And She Was Read online




  ALISON GAYLIN

  and she was

  A NOVEL OF SUSPENSE

  Dedication

  For my beloved dad Bob Sloane

  and favorite aunt Myrna Lebov,

  alive forever in my heart—and memory.

  Contents

  Dedication

  Acknowledgments

  Prologue

  Chapter 1

  Chapter 2

  Chapter 3

  Chapter 4

  Chapter 5

  Chapter 6

  Chapter 7

  Chapter 8

  Chapter 9

  Chapter 10

  Chapter 11

  Chapter 12

  Chapter 13

  Chapter 14

  Chapter 15

  Chapter 16

  Chapter 17

  Chapter 18

  Chapter 19

  Chapter 20

  Chapter 21

  Chapter 22

  Chapter 23

  Chapter 24

  Chapter 25

  Chapter 26

  Chapter 27

  Chapter 28

  Chapter 29

  Chapter 30

  Chapter 31

  Chapter 32

  Epilogue

  Author’s Note

  An Excerpt from And She Was sequel

  About the Author

  By Alison Gaylin

  Copyright

  About the Publisher

  Acknowledgments

  Many thanks to my wonderful agent Deborah Schneider, as well as everyone at HarperCollins—especially the great Lyssa Keusch and Wendy Lee.

  For their law enforcement/investigation expertise—and patience with stupid questions—Lee Lofland, Gisele Fraseur, City Island expert Marcelle Harrison, Joel Ludlow, Carol Gray, and Sergeant Josh Moulin, Commander of the Southern Oregon High Tech Crimes Task Force.

  For their support, writing advice, and all-around awesomeness throughout all phases of this book—Abigail Thomas, Karen E. Olson, Jeff Shelby, Lori Armstrong, Megan Abbott, Jason Starr, Paul Leone, Claudette Covey, Bar Scott, Rik Fairlie, Ann Patty, Austin Metz, James Conrad, artist/manga expert Hali Barthel . . . plus anyone not mentioned who should be. You know who you are. This is the one and only time I wish I had Brenna’s memory.

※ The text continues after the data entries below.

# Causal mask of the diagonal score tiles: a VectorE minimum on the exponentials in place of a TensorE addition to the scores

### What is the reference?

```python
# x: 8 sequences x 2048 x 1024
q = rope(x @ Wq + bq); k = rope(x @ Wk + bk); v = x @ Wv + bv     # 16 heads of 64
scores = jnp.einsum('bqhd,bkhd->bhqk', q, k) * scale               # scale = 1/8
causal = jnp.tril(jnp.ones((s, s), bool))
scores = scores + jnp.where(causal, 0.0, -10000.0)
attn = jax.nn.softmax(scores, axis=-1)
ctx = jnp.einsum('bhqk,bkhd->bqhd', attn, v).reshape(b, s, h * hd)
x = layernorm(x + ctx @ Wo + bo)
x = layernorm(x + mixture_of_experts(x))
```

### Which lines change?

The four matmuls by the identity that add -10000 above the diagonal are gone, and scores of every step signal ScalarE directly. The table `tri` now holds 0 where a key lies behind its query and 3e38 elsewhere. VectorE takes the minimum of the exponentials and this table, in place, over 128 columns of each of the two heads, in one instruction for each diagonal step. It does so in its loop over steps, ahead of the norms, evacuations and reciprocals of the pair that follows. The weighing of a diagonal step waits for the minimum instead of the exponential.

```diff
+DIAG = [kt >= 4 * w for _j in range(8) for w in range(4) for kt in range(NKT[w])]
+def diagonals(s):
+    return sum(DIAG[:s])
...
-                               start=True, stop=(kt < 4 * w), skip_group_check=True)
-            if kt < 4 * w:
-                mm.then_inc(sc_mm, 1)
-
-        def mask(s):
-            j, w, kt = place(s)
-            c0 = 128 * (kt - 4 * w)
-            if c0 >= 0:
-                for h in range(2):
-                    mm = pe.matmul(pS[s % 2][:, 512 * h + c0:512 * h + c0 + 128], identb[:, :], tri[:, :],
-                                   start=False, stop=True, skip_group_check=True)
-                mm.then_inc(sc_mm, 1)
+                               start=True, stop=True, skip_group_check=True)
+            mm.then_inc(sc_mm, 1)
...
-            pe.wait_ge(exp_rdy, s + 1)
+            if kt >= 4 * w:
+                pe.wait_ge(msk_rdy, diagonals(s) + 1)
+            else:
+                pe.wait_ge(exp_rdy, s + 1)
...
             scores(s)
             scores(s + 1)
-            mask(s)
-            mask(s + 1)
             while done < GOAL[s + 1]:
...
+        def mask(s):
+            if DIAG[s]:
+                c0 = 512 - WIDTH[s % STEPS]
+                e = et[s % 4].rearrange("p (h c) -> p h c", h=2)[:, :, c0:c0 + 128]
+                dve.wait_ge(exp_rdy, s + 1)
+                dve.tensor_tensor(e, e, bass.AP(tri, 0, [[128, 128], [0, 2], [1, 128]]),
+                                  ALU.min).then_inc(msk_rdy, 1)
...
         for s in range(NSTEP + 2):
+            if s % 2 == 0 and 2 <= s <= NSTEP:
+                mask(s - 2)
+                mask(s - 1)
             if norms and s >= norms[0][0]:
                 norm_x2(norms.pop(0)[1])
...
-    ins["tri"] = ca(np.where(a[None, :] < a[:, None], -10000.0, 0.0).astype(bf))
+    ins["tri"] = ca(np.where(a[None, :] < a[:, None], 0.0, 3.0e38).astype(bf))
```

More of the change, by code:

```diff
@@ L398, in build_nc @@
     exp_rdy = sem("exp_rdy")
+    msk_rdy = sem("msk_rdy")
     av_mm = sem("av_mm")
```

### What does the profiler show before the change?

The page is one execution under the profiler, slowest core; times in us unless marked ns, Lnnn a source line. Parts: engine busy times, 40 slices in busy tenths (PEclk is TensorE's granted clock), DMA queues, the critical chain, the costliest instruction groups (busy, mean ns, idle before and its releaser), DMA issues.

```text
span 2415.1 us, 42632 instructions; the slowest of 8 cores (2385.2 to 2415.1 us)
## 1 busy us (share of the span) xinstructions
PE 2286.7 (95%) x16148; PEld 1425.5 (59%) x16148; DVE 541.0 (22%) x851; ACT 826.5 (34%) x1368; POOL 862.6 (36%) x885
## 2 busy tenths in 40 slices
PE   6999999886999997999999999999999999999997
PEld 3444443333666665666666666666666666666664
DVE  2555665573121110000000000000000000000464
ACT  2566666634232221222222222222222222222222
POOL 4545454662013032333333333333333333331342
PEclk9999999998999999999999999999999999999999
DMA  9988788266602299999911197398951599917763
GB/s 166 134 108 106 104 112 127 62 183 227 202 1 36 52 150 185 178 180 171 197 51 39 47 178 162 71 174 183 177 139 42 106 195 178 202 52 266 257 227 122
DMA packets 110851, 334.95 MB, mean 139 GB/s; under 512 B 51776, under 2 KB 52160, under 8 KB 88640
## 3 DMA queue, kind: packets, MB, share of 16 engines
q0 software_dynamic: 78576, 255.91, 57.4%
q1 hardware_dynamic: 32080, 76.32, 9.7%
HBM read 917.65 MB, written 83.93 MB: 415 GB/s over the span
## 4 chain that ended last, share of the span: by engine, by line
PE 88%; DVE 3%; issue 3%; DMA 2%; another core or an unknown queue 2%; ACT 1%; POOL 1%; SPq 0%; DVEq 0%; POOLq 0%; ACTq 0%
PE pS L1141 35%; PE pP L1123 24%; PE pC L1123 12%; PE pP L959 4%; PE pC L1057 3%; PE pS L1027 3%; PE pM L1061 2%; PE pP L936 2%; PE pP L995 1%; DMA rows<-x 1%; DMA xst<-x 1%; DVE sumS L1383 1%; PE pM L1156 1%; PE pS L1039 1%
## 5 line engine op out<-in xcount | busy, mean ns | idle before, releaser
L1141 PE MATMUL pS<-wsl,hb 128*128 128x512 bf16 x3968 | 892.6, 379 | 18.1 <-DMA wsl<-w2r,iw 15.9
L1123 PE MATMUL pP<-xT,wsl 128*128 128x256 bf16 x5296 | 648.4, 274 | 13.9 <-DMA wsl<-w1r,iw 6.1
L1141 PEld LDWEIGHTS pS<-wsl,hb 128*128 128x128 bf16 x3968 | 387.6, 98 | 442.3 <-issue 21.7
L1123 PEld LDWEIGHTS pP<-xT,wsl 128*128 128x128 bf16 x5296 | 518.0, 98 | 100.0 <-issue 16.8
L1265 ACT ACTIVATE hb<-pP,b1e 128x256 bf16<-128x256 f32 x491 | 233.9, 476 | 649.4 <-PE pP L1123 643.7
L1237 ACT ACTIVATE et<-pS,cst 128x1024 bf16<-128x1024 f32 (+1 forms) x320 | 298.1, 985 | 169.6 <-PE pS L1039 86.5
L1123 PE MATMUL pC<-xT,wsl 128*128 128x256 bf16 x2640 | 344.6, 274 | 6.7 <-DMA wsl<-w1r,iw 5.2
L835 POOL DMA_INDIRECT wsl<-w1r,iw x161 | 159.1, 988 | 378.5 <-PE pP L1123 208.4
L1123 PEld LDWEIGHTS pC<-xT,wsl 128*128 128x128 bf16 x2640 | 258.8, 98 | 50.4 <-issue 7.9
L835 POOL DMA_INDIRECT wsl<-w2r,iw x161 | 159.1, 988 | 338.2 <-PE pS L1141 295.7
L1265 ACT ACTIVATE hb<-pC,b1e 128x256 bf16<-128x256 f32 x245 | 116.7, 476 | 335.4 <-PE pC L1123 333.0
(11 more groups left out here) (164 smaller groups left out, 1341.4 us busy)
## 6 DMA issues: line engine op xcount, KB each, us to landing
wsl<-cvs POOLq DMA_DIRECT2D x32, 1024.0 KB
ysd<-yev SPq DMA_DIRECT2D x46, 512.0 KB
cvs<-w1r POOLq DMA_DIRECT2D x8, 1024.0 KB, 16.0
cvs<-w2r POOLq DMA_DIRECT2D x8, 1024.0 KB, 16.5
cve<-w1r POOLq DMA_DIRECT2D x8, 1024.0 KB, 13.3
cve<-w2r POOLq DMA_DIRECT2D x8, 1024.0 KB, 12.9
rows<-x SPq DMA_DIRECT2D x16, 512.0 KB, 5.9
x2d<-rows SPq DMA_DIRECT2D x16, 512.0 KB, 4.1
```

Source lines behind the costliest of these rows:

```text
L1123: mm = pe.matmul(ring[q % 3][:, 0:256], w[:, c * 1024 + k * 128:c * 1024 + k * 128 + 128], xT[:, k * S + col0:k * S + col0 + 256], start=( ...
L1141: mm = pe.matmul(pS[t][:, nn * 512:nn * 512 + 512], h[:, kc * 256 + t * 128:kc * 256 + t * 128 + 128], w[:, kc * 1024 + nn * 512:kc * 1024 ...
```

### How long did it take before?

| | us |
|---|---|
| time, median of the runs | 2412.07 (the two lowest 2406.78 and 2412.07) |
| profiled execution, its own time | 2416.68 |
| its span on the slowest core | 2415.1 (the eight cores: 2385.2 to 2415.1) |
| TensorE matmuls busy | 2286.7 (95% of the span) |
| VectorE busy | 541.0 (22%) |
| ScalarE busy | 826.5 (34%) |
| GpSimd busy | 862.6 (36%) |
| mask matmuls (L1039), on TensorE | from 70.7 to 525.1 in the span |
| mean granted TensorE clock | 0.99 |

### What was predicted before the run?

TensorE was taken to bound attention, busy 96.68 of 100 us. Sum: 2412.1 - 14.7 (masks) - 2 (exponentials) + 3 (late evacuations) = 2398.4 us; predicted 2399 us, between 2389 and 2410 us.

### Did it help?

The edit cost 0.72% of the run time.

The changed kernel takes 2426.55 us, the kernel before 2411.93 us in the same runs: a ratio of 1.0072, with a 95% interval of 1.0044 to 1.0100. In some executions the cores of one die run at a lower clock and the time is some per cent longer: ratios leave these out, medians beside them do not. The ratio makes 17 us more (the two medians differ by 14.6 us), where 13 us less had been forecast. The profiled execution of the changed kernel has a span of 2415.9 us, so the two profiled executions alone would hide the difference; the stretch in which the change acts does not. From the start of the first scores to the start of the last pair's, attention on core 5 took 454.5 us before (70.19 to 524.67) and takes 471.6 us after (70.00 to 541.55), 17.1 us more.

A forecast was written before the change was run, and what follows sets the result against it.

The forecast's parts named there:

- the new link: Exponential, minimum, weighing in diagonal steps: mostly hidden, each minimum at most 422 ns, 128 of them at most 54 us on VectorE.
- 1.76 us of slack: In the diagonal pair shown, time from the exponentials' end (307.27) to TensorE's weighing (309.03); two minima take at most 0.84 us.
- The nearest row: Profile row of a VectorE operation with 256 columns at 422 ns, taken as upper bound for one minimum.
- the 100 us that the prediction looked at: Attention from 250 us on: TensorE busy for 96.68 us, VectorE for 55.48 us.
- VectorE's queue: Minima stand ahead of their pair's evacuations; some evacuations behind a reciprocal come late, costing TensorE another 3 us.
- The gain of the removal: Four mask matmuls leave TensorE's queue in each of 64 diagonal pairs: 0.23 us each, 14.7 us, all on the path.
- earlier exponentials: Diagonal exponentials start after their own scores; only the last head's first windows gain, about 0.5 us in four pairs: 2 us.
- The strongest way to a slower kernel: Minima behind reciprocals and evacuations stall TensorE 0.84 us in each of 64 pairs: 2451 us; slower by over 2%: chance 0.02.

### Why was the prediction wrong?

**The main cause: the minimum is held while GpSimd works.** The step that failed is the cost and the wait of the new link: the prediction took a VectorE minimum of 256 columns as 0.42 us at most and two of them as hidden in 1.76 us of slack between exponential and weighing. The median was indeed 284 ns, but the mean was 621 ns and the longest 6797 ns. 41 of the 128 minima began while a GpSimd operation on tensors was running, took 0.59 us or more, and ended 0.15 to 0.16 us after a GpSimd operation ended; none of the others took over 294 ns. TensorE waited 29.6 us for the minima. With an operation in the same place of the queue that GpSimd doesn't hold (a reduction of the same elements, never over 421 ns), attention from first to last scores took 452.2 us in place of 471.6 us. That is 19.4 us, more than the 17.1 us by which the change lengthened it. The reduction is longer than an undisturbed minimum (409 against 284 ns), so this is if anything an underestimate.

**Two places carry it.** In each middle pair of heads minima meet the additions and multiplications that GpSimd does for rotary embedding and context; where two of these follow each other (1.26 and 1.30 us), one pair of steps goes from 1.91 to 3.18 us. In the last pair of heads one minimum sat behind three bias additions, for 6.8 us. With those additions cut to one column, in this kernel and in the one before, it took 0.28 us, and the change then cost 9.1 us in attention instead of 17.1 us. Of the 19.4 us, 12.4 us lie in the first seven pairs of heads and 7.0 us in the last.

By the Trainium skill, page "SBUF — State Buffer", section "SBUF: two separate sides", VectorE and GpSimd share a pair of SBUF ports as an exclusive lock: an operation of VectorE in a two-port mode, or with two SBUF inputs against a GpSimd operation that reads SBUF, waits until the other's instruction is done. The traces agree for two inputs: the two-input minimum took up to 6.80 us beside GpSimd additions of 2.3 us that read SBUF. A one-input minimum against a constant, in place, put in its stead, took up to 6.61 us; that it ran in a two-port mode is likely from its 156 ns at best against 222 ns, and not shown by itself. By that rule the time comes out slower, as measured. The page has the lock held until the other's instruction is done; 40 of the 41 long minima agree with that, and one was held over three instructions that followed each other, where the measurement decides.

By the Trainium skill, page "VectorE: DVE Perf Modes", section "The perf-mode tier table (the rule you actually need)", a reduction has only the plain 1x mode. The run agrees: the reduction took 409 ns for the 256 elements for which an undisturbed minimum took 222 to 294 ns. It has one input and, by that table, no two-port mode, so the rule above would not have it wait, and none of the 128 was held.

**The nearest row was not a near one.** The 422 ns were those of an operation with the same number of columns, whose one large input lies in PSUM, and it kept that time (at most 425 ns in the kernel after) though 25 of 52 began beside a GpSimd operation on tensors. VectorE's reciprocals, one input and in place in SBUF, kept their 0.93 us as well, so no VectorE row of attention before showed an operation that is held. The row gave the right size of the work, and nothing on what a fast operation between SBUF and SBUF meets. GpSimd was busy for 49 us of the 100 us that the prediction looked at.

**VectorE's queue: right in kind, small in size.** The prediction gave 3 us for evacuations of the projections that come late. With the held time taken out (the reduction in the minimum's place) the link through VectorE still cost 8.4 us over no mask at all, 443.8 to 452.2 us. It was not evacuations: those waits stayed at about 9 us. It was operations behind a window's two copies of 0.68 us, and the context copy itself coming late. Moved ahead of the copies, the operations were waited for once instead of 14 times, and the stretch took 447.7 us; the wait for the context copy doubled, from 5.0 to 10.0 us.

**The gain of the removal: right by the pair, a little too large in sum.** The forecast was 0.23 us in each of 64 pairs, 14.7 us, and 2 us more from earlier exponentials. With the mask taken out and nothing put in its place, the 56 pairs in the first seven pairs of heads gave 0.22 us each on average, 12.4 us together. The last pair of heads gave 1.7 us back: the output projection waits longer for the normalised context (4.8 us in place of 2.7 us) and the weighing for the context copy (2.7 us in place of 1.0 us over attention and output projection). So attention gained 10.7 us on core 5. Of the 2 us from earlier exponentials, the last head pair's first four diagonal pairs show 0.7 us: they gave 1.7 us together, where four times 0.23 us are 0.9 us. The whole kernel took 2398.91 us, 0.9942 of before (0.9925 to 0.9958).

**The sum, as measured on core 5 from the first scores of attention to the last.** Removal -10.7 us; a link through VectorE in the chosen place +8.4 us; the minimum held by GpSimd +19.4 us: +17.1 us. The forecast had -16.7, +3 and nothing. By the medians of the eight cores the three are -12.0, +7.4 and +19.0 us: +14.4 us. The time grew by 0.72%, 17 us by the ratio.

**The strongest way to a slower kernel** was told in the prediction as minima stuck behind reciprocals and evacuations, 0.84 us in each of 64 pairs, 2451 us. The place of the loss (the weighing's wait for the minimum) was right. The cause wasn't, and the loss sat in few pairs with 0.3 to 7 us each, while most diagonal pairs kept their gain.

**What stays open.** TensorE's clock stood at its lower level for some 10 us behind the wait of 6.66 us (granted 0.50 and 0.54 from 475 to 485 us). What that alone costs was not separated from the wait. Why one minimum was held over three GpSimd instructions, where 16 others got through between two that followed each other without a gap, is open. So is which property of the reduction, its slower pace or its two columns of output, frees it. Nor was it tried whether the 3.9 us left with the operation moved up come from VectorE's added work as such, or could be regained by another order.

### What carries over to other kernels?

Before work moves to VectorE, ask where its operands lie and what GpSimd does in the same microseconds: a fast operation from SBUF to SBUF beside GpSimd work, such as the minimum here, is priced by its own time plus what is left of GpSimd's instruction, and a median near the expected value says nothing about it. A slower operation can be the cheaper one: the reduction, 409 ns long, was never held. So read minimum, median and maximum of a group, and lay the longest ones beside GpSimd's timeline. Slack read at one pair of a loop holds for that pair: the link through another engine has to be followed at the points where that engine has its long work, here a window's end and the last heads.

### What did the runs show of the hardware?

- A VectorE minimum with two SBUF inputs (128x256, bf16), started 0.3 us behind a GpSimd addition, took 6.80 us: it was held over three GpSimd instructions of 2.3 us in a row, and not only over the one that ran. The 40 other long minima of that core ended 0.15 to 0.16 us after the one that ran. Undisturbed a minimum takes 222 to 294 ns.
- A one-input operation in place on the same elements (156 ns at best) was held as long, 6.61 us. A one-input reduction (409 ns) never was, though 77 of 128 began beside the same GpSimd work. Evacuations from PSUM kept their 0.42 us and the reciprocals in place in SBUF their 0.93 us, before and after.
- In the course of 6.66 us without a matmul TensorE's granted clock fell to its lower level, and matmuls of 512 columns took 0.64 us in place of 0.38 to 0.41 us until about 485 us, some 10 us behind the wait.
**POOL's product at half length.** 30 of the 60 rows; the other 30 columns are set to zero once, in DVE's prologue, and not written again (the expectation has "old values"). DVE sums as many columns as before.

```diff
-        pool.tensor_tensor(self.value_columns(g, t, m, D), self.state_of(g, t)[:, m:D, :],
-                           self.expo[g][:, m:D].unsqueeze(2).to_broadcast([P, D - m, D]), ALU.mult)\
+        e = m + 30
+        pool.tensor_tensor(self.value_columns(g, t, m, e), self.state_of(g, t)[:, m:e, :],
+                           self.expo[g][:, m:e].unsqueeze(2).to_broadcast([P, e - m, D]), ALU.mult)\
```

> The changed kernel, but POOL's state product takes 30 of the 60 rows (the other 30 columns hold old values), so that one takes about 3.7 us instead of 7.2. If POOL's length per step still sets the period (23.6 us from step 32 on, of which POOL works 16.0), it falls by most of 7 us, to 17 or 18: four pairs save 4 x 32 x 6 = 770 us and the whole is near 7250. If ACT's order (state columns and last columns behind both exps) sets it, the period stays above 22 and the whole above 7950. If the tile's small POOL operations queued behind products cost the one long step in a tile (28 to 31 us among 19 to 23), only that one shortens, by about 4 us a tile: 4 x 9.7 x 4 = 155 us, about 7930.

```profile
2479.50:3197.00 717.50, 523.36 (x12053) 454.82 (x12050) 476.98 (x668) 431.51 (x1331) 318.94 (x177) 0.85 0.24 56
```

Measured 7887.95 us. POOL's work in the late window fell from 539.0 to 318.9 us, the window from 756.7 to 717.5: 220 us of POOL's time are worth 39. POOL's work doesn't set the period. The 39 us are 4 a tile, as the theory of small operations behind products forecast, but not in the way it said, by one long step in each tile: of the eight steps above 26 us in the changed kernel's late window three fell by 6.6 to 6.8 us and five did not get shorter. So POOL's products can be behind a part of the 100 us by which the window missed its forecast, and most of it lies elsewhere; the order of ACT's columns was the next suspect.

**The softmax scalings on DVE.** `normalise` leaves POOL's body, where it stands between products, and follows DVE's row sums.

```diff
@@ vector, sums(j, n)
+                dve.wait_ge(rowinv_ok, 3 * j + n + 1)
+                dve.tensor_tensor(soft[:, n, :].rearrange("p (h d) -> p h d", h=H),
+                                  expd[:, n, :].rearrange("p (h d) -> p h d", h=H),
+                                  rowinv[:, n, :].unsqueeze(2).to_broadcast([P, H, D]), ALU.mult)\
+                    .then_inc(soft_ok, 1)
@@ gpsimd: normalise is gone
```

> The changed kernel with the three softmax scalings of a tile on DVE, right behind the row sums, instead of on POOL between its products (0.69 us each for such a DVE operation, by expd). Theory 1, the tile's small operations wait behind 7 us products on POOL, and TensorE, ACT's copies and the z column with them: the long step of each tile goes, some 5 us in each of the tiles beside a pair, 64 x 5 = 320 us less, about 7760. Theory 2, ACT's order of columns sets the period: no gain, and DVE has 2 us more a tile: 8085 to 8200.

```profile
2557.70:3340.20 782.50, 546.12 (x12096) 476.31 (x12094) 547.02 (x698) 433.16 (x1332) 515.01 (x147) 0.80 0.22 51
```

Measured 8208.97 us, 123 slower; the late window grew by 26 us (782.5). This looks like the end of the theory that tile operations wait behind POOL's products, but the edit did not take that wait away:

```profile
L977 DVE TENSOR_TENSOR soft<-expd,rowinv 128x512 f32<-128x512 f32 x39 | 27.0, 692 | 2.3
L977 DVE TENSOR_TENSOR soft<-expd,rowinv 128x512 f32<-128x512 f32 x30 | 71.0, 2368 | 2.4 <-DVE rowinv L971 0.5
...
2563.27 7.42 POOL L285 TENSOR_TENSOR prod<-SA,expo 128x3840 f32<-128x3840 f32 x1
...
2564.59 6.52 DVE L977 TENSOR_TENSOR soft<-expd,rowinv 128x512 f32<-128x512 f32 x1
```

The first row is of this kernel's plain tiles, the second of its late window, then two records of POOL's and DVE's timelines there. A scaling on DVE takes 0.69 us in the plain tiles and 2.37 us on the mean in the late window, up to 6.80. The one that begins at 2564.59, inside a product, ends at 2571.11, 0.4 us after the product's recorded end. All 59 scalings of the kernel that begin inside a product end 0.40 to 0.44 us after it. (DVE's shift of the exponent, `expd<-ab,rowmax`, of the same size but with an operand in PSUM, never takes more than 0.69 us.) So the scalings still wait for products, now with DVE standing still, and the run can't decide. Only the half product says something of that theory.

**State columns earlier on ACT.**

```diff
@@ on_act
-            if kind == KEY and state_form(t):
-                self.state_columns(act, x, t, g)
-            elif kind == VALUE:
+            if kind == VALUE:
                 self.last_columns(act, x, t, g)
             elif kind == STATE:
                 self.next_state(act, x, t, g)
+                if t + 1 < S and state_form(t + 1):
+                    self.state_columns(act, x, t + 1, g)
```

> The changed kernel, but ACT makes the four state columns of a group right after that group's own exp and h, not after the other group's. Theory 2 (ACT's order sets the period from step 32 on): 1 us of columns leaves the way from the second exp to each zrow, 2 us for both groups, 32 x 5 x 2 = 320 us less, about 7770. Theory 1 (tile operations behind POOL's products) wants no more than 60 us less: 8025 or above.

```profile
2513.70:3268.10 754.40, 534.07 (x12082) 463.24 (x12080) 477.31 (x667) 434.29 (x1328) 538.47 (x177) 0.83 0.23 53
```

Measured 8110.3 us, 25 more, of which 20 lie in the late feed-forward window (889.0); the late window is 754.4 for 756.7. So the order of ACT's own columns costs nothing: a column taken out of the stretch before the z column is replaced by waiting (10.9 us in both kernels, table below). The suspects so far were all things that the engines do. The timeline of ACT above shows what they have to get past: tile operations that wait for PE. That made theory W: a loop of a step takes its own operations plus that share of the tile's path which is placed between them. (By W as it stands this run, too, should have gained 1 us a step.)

  Finally, thanks goes out to my dear mom Beverly Sloane, first-rate in-laws Sheldon and Marilyn Gaylin—and, most of all, Marissa and Mike. I love you guys.

  Prologue

  September 20, 2009

  Carol Wentz’s life now had a “before” and an “after.” She’d never thought of it that way, but the passage of time brings perspective, and ten years later, Carol could see it—the moment before she made the Neff girl disappear and the moment after.

  A clear, clean mark.

  For forty-one years, Carol’s life had moved from day to day with no real marks at all—no children, a marriage that Carol had eased into gradually, with a whimper of a city hall wedding that took place on a Wednesday at lunch hour and for health insurance reasons, after she and Nelson had been living together for almost a decade. She supposed she could track time before and after Nelson—her single years versus her conjoined ones—but the truth was, before Nelson wasn’t really all that different from after Nelson, each day stretching out and ending with Carol still the same old Carol—the Carol she’d been in grade school, reedy and knock-kneed and mostly alone.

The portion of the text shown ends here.